Guess I'll leave a recipe... Developed this one prior to Thanksgiving this year.
Southwest Jalapeno Pastrami Poppers
By Hossmoss
Oven to 375
Deli sliced Pastrami Boars Head is good, sliced thin but don't let them shave it or it won't wrap well.
1 doz BIG jalapenos, de-stemmed right next to the stem, halved and seeded
Sliced ColbyJack cheese
Cream Cheese
Moist crumbled bacon (NOT the brands that are dry and crumbly in the bag) BJs brand is good, there are others.
Lawry's Southwest NO SALT Sweet & Smoky seasoning
table salt
Prep the peppers, leave a closed, intact "dam" at the stem end when you spoon out the seeds/membranes. This will help the innards from gooing out during cooking and eating.
Lay a piece of sliced colby jack to line the inside of the pepper.
Lay a full length log of cream cheese into the CJ cheese, to evenly fill the pepper.

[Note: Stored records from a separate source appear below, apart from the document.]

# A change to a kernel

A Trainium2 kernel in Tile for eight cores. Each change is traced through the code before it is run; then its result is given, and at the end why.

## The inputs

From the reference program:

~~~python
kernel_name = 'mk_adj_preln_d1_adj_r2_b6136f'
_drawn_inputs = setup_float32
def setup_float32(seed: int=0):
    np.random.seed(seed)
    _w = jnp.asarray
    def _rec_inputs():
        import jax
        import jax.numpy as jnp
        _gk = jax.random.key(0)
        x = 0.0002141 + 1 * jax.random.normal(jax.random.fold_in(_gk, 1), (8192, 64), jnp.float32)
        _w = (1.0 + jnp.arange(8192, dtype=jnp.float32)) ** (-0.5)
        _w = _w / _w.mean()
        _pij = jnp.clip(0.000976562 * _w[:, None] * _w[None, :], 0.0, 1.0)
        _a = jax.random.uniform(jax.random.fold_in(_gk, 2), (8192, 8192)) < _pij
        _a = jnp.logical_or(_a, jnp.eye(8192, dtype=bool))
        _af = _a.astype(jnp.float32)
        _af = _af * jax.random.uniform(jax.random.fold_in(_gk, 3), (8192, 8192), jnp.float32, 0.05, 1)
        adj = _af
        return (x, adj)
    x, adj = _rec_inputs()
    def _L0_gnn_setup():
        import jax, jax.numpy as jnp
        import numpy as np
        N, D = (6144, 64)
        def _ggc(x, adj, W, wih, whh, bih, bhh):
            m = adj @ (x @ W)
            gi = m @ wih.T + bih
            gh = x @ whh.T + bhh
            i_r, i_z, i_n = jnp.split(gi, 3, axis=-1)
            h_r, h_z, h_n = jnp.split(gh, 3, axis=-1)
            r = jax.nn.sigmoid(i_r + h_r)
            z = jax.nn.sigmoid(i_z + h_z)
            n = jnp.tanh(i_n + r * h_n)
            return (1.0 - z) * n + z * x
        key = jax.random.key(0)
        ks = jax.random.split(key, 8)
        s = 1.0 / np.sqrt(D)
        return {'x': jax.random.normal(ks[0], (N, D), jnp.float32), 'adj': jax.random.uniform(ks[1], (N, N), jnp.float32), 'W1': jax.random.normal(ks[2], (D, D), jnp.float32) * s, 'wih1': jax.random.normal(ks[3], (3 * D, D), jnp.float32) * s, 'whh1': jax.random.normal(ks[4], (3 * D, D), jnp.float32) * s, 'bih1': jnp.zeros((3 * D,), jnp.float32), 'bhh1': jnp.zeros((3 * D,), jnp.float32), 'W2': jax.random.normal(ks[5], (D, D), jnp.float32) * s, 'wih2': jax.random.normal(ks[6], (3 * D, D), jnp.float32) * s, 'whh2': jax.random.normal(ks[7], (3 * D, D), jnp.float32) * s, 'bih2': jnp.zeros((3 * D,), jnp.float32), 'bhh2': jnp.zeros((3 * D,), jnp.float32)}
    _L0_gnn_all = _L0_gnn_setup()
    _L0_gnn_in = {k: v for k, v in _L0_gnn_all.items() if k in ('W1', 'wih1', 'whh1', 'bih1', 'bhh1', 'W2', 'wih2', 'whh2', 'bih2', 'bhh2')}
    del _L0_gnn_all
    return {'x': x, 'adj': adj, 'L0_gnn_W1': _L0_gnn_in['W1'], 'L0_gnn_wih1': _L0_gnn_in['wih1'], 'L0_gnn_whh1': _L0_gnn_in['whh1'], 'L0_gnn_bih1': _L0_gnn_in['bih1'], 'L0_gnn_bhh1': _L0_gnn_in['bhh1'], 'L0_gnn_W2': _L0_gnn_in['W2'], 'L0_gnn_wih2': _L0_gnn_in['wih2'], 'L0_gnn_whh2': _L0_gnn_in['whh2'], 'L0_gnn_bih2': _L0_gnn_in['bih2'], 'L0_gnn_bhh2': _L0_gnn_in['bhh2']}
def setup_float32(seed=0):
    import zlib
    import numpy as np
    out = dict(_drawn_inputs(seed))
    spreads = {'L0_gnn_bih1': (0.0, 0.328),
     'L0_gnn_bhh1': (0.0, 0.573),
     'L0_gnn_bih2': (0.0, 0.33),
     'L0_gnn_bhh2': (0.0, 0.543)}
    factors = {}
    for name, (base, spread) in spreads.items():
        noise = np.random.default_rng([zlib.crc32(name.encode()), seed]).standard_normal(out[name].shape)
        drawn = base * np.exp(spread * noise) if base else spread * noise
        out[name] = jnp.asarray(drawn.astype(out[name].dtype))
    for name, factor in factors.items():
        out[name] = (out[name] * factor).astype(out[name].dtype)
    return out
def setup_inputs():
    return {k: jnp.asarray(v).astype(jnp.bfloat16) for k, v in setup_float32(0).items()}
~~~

Sprinkle with Southwest Seasoning (make it easy by laying them all out and sprinkling all at once, or sprinkle one at a time as you make each popper.)
Press a good amount of bacon into the cream cheese
Wrap by rolling each popper in slice of Pastrami. spray with cooking spray
Bake on a sprayed foil lined sheet pan for about 20 minutes. Depending on the peppers, you may need to give them a little more time.